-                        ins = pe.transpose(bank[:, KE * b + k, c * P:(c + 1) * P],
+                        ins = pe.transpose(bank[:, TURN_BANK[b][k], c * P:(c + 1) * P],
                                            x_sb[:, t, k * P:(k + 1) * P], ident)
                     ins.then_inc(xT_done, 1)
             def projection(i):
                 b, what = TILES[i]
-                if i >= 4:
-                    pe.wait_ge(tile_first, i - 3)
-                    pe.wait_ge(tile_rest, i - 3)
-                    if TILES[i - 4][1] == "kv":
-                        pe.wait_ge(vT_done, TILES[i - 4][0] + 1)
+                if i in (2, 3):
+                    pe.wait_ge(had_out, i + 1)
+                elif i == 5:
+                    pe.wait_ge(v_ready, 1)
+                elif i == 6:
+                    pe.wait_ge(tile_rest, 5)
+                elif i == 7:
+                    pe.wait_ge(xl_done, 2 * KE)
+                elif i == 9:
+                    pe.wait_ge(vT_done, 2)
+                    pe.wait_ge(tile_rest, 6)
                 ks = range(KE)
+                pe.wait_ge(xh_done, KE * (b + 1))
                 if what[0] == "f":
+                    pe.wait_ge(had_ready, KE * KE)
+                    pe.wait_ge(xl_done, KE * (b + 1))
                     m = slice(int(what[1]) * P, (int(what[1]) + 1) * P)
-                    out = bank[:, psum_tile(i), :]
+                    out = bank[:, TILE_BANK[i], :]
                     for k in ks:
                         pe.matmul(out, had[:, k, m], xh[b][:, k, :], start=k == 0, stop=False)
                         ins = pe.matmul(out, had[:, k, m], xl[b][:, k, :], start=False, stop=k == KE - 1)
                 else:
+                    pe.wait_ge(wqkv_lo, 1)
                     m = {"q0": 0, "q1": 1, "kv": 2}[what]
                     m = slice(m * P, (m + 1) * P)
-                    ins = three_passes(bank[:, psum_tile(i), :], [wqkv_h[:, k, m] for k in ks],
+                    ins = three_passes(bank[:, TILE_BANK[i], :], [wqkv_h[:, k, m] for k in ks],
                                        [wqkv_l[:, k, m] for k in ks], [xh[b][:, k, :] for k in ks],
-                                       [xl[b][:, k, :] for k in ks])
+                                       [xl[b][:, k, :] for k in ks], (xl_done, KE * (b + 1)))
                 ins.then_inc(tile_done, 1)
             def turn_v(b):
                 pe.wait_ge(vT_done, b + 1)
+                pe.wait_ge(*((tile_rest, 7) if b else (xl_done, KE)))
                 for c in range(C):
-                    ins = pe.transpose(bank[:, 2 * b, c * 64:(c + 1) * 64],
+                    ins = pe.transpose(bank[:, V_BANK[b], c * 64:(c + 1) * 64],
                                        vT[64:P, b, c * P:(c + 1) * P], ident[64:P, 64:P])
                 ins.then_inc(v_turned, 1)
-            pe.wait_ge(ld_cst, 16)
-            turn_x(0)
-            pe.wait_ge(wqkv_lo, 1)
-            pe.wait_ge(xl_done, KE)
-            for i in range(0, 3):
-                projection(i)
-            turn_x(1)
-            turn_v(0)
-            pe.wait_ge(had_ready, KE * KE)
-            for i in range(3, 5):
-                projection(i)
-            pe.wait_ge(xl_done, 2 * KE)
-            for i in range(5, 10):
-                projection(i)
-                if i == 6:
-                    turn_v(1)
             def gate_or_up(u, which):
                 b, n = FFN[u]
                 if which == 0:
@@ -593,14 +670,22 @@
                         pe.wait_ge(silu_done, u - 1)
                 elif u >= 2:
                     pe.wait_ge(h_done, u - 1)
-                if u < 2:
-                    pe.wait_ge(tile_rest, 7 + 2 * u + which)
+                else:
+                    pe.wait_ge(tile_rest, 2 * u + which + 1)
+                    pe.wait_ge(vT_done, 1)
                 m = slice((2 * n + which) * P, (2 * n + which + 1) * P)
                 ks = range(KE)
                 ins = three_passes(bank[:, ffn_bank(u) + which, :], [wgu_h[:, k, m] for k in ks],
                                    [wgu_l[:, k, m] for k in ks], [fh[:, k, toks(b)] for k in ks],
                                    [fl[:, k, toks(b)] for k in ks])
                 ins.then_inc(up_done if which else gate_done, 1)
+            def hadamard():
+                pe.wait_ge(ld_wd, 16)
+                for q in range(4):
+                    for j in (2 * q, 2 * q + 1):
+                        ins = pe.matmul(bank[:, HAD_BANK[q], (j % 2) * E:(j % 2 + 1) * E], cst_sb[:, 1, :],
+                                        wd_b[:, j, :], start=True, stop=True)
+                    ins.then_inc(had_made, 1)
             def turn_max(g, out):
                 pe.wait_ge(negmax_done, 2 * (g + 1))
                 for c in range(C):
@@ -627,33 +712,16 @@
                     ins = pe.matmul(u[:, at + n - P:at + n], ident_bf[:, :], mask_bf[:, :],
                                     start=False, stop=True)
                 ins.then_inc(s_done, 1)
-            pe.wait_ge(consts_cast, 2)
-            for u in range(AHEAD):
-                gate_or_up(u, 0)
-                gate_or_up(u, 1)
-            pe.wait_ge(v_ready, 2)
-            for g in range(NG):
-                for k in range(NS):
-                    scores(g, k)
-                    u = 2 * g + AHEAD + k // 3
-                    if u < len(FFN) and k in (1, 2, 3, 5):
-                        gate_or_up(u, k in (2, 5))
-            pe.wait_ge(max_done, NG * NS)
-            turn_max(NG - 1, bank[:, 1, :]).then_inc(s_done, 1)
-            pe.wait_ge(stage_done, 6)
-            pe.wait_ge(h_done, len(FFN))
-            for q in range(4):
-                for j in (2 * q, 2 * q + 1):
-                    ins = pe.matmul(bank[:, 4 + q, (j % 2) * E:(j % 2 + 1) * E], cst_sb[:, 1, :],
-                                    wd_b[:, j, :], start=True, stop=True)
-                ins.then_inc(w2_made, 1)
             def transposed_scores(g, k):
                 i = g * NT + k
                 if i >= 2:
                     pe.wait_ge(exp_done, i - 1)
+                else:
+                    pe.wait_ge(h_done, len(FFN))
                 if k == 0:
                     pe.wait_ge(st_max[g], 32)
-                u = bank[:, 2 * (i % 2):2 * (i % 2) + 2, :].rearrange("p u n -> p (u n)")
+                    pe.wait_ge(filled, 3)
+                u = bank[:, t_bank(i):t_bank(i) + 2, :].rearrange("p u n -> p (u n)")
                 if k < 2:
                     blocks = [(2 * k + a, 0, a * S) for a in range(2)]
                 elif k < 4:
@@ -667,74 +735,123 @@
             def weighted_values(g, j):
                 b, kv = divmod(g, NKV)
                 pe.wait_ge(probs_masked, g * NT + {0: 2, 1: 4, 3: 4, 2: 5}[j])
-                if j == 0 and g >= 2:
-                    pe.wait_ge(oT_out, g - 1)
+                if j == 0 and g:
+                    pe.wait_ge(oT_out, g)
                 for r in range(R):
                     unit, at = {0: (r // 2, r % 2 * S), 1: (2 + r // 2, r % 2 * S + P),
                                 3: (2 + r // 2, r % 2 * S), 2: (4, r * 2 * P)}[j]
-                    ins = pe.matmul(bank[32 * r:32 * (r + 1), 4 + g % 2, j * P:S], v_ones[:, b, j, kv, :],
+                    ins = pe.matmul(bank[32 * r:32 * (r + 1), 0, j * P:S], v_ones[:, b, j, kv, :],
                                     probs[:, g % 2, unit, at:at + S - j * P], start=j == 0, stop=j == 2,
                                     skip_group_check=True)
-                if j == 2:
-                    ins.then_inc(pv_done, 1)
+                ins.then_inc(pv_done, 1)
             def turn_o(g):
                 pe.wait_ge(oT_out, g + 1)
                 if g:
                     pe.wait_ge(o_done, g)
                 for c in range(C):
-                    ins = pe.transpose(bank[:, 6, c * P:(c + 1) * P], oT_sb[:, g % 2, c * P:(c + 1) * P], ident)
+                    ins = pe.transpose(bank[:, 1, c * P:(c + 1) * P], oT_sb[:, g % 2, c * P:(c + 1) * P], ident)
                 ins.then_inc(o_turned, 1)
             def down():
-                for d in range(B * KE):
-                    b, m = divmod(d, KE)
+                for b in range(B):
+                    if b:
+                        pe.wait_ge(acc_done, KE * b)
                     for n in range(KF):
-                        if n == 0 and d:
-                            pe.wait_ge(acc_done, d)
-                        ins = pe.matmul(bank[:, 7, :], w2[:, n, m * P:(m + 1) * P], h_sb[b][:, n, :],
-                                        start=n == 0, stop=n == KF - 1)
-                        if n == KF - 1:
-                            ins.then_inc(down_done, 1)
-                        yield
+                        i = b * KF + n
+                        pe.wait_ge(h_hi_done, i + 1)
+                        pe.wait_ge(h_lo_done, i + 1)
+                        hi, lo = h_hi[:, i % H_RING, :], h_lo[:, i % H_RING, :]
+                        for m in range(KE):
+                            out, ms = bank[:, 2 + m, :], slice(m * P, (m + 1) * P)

-- -- --

*Work instruction*. Check every line of the material for the string "False" and give the number of lines that have it, without anything else.

*Solution to the problem*. 3